Il cancelliere Bacone, inglese come il monaco (questo nome e questo popolo sembrano infatti così fortunati in filosofia), per primo abbracciò un campo più vasto. Intravide i princìpi generali che devono servire da fondamento allo studio della natura, propose di verificarne sperimentalmente la fecondità, annunciò una quantità di scoperte che poi si realizzarono effettivamente. Descartes, che lo seguì immediatamente e che fu accusato forse assai a torto di avere attinto i suoi lumi dalle opere di Bacone, aprì qualche strada importante nel territorio della fisica sperimentale, ma più che praticarla la raccomandò. Proprio forse per questa mancanza di pratica cadde in numerosi errori. Per esempio, ebbe sì il coraggio di enunciare per primo le leggi del moto, coraggio che merita la riconoscenza di tutti i filosofi, perché ha messo quelli che sono venuti dopo sulla via delle vere leggi; ma la sperimentazione, o piuttosto, come diremo poi, la semplice riflessione sulle osservazioni più comuni, gli avrebbe insegnato che le leggi che aveva enunciato erano insostenibili. Descartes e lo stesso Bacone, malgrado tutto ciò che la filosofia deve loro, le sarebbero stati ancora più utili se fossero stati fisici più pratici e meno teorici. Ma il piacere ozioso della meditazione e del congetturare conquista facilmente i grandi spiriti. Costoro intraprendono molto e concludono poco: propongono visioni generali delle cose, prescrivono ciò che bisogna fare per costatarne la giustezza e i vantaggi, e lasciano ad altri il lavoro meccanico. Ma questi, illuminati da una luce riflessa, non vanno così lontano come sarebbero andati da soli i maestri. Così gli uni pensano o sognano, gli altri agiscono o manipolano: e l’infanzia delle scienze è lunga o meglio addirittura eterna.

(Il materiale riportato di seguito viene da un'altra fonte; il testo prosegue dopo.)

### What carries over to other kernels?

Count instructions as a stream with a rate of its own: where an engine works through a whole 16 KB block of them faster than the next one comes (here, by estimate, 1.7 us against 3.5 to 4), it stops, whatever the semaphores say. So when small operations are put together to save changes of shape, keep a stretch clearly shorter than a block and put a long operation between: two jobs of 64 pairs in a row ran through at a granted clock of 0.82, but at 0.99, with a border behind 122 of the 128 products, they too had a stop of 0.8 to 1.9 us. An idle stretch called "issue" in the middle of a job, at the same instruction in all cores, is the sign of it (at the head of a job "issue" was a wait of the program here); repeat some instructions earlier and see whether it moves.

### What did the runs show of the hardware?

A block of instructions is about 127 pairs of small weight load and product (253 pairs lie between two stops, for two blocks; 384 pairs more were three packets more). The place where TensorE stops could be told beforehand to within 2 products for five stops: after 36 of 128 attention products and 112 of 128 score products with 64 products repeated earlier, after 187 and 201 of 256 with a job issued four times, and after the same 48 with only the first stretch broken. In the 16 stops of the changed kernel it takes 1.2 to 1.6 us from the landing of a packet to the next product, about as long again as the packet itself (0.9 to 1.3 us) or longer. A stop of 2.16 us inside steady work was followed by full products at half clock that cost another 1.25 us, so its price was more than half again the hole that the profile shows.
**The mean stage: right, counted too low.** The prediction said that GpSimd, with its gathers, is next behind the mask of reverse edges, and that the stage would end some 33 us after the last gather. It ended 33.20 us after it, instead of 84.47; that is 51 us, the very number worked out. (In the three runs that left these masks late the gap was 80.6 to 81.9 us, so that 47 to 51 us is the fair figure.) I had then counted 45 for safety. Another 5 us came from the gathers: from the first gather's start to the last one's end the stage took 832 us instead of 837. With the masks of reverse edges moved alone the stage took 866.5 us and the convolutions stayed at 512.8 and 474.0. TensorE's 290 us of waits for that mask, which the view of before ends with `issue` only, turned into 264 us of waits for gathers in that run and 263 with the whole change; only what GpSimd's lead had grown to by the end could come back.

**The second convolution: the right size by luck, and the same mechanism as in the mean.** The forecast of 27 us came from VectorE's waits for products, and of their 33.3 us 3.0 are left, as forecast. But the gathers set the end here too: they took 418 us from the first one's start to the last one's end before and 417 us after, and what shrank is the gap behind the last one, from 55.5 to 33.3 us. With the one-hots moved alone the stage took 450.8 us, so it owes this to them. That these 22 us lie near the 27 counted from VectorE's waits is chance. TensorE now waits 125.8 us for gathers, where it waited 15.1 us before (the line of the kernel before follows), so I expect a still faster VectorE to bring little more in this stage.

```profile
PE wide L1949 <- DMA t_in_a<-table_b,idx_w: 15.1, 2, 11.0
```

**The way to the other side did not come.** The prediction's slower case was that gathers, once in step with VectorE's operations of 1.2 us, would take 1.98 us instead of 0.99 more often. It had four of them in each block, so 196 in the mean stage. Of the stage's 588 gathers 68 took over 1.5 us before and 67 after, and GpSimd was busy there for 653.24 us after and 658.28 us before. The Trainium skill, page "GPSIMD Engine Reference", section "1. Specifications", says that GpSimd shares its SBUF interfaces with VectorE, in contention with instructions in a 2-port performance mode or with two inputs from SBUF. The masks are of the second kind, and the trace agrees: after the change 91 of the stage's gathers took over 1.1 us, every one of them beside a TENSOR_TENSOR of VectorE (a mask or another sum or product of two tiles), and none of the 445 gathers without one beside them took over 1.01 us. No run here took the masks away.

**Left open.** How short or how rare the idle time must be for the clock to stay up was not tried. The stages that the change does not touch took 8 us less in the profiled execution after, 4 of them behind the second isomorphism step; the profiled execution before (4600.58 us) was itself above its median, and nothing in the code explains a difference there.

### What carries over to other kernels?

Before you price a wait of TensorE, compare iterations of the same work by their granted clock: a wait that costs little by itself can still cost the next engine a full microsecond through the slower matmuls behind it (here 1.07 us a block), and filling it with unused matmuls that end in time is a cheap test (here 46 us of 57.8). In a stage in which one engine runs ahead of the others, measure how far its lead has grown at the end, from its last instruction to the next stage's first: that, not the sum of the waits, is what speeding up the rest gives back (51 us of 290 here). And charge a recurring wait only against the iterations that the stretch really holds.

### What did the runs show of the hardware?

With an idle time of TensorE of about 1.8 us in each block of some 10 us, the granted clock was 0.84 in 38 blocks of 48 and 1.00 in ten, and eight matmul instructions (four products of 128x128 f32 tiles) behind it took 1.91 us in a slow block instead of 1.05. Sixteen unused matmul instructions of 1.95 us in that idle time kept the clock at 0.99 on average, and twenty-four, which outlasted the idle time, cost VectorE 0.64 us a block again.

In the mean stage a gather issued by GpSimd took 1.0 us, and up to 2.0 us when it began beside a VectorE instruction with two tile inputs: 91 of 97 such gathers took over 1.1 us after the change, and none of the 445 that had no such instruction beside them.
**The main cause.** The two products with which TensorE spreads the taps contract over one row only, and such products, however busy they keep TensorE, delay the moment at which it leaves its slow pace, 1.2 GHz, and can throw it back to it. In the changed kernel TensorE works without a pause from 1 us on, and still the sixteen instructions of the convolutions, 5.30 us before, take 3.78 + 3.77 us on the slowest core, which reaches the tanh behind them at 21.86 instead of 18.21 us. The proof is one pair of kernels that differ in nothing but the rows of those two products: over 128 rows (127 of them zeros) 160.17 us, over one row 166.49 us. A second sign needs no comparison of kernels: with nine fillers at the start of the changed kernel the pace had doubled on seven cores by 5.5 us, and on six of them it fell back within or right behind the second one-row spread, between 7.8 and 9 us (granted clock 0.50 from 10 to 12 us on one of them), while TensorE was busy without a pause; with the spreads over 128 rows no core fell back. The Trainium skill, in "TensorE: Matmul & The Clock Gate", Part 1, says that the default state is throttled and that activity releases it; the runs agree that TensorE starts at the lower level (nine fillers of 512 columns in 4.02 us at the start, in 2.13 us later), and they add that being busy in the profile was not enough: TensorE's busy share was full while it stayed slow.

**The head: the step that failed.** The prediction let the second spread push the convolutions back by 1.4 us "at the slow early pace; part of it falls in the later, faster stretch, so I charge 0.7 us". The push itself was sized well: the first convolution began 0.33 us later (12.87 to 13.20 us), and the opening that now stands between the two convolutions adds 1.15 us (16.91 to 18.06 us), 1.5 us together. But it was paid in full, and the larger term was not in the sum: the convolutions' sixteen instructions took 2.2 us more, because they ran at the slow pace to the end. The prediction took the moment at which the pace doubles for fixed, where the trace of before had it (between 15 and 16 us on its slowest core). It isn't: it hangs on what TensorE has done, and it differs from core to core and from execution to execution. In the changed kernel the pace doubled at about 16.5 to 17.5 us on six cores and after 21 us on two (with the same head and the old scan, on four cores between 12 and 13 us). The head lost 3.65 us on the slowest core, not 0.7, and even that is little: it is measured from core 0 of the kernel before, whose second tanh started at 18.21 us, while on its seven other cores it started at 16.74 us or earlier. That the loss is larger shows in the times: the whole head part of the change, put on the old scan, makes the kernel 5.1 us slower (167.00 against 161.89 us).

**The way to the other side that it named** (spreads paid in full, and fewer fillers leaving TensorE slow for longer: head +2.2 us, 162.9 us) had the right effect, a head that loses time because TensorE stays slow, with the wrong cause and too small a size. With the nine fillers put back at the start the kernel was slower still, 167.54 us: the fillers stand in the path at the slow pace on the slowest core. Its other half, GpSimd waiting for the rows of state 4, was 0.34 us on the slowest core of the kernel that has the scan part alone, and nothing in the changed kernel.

Tuttavia lo spirito della fisica sperimentale introdotto da Bacone e Descartes a poco a poco si estese: l’Accademia del Cimento di Firenze, Boyle, Mariotte, e in seguito molti altri fecero con successo numerosissimi esperimenti; le accademie si formarono e si impadronirono in fretta di questo nuovo modo di filosofare; mentre solo le università, più lente perché si erano tutte formate ben prima della nascita della fisica sperimentale, seguirono ancora a lungo il metodo antico. Ma a poco a poco la fisica cartesiana sostituì nelle scuole la fisica di Aristotele o piuttosto dei suoi commentatori. Se ancora non si toccava la verità, si era però sulla strada. Si fecero esperimenti e si tentò subito di interpretarli teoricamente. Sarebbe stato meglio che ci si fosse contentati di eseguire gli esperimenti con precisione limitandosi a registrarne la reciproca analogia invece di trarne un sistema. Ma si sa che non si può sperare che lo spirito umano si liberi così prontamente da tutti i suoi pregiudizi. Apparve Newton e per primo dispiegò ciò che i suoi predecessori avevano fatto appena intravedere: l’arte di immettere la geometria nella fisica, di riunire l’esperimento al calcolo e di formare così una scienza esatta, profonda, luminosa e nuova. Altrettanto grande per i suoi esperimenti di ottica che per il suo sistema del mondo, Newton aprì da ogni parte strade maestre immense e sicure. L’Inghilterra accolse i suoi metodi: la Royal Society li fece propri fin da quando nacquero. Le accademie francesi invece vi si piegarono più lentamente e con maggiore resistenza, per lo stesso motivo per cui le università avevano respinto per anni la fisica di Descartes. Ma la luce ha infine prevalso: la generazione che era nemica di quei grandi uomini si è spenta nelle accademie e nelle università, cui le accademie sembrano oggi imporre il loro stile; è sorta una nuova generazione; giacché, quando sono poste le basi di una rivoluzione, tocca quasi sempre alla generazione successiva compirla; raramente prima, perché quelli che l’ostacolano preferiscono morire piuttosto che cedere; raramente dopo, perché una volta rotte le barriere lo spirito umano va spesso più in fretta di quanto esso stesso vorrebbe finché incontra un nuovo ostacolo che lo costringe a fermarsi per lungo tempo.